SingHealth hacked; records of 1.5m patients, including PM Lee Hsien Loong, stolen

Published Fri, Jul 20, 2018 · 09:30 AM

SINGHEALTH - Singapore's largest group of healthcare institutions which include Singapore General Hospital and KK Women's and Children's Hospital - has been the target of a cyber attack said to be the most serious breach of personal data in Singapore's history.

Prime Minister Lee Hsien Loong's personal particulars, as well as information on his outpatient dispensed medicines, were stolen after specific and repeated efforts to attain them.

About 1.5 million patients who visited SingHealth's specialist outpatient clinics and polyclinics from May 1, 2015 to July 4, 2018 have had their non-medical personal particulars illegally accessed and copied. The data taken include name, NRIC number, address, gender, race and date of birth.

Information on the outpatient dispensed medicines of about 160,000 of these patients was also taken.

The records were not tampered with (ie, amended or deleted) and no other patient records - such as diagnosis, test results or doctors' notes - were breached, said the Ministry of Health (MOH) and Ministry of Communications and Information (MCI) in a joint statement on Friday. "We have not found evidence of a similar breach in the other public healthcare IT systems," they added.

Investigations by the Cyber Security Agency of Singapore (CSA) and the Integrated Health Information System (IHiS) - the technology agency for the public healthcare sector - confirmed that this was a "deliberate, targeted and well-planned" cyber attack, said MOH and MCI. "It was not the work of casual hackers or criminal gangs," the two ministries added.

IHiS, with CSA's support, has implemented measures to tighten the security of SingHealth's IT systems, including temporarily imposing Internet surfing separation; placing additional controls on workstations and servers, reset user and systems accounts; and installing additional system monitoring controls. Similar measures are being put in place for IT systems across the public healthcare sector against this threat.

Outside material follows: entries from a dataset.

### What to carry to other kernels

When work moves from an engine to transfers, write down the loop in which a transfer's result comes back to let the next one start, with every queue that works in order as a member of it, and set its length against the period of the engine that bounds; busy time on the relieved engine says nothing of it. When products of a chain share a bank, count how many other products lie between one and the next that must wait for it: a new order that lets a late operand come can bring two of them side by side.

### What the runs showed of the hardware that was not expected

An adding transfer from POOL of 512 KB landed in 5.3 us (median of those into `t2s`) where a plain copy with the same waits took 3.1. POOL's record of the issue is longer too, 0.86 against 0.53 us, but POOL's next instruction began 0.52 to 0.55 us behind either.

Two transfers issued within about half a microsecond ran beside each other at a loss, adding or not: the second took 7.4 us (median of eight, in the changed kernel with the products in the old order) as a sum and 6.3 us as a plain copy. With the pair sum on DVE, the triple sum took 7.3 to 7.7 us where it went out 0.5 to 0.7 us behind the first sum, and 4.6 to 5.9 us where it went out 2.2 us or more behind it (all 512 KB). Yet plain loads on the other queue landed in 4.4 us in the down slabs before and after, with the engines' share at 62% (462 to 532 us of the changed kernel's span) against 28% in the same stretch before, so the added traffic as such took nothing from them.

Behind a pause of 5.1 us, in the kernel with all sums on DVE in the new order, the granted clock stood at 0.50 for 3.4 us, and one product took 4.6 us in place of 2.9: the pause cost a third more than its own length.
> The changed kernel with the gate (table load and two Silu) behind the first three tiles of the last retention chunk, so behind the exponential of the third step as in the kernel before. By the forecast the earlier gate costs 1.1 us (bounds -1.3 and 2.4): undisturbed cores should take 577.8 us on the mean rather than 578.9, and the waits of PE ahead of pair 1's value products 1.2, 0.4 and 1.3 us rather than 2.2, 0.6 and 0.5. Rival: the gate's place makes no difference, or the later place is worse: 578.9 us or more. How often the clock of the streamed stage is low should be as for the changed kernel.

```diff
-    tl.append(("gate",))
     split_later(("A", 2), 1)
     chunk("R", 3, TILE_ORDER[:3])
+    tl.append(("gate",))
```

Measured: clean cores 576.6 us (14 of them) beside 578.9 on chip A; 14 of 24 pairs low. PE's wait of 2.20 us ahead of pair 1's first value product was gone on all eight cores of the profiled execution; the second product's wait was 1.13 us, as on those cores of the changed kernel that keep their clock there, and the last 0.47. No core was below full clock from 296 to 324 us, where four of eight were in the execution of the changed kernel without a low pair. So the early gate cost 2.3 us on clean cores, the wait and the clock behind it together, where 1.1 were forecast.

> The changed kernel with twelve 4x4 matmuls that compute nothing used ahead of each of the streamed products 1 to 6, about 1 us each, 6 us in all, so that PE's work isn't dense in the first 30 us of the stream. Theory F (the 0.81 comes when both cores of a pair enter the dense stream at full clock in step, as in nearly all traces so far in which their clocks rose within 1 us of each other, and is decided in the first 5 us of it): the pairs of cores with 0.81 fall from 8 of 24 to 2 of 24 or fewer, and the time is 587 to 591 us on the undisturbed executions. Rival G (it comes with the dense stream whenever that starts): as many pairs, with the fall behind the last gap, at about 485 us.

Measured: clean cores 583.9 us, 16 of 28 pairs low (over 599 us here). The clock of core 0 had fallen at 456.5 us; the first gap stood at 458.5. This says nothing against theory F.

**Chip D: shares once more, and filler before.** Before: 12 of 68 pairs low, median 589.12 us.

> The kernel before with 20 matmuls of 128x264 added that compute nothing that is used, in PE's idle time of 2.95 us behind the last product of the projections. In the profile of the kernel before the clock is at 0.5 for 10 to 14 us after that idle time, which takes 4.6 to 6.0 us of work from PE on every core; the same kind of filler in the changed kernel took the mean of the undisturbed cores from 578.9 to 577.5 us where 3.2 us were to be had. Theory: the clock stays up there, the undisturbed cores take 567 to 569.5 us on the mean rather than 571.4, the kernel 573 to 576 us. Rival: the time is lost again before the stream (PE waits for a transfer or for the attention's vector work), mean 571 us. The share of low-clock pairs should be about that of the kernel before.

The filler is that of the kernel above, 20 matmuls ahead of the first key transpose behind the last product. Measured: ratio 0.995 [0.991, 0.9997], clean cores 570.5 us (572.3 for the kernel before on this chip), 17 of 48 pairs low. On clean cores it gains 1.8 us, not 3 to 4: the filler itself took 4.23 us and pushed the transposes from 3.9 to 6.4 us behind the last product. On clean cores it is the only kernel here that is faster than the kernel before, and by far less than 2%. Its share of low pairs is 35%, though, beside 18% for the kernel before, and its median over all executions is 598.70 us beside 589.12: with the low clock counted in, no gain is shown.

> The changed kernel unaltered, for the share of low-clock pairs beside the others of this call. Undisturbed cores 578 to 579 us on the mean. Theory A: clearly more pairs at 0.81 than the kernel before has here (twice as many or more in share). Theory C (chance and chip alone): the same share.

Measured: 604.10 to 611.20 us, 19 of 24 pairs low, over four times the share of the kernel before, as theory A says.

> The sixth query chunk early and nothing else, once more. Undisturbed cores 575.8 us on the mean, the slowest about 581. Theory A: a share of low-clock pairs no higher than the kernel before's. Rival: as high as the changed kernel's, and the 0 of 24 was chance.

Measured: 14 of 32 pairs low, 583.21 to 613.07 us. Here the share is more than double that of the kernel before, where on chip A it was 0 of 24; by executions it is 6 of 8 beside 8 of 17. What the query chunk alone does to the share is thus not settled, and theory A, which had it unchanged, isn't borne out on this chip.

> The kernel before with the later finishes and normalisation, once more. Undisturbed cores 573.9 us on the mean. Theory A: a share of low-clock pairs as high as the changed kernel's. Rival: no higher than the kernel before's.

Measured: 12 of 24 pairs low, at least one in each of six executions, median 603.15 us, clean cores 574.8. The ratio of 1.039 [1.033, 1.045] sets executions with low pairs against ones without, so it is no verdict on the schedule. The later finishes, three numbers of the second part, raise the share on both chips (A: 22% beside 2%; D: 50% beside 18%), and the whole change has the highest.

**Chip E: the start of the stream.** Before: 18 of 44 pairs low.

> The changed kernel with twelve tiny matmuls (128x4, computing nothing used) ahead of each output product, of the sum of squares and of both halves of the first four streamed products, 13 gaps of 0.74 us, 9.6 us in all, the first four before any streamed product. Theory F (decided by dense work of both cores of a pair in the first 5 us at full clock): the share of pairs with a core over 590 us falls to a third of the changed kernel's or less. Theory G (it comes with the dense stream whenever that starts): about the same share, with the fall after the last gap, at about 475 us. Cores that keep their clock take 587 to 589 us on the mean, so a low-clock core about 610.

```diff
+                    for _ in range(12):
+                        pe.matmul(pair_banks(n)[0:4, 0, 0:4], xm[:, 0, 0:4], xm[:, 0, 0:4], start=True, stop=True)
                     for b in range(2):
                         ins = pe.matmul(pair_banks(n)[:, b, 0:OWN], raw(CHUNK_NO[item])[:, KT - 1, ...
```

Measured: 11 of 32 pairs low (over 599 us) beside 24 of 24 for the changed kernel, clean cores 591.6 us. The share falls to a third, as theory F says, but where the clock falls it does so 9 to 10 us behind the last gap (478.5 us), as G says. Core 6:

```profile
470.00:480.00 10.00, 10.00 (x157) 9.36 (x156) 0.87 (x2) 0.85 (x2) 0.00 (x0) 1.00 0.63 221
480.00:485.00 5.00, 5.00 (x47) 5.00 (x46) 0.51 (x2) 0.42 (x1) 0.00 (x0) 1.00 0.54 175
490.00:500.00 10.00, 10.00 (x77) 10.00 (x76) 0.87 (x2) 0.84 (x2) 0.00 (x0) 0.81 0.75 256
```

S Iswaran, the minister-in-charge of cyber security, will convene a Committee of Inquiry (COI) to establish the events and contributory factors leading to the cyber security attack, and the incident response.

It will also recommend measures to better manage and secure SingHealth's and other public sector IT systems against similar cyber security attacks in future.

Richard Magnus, a retired Chief District Judge and member of the Public Service Commission, will chair the COI.

The COI's composition and terms of reference will be announced at a later date.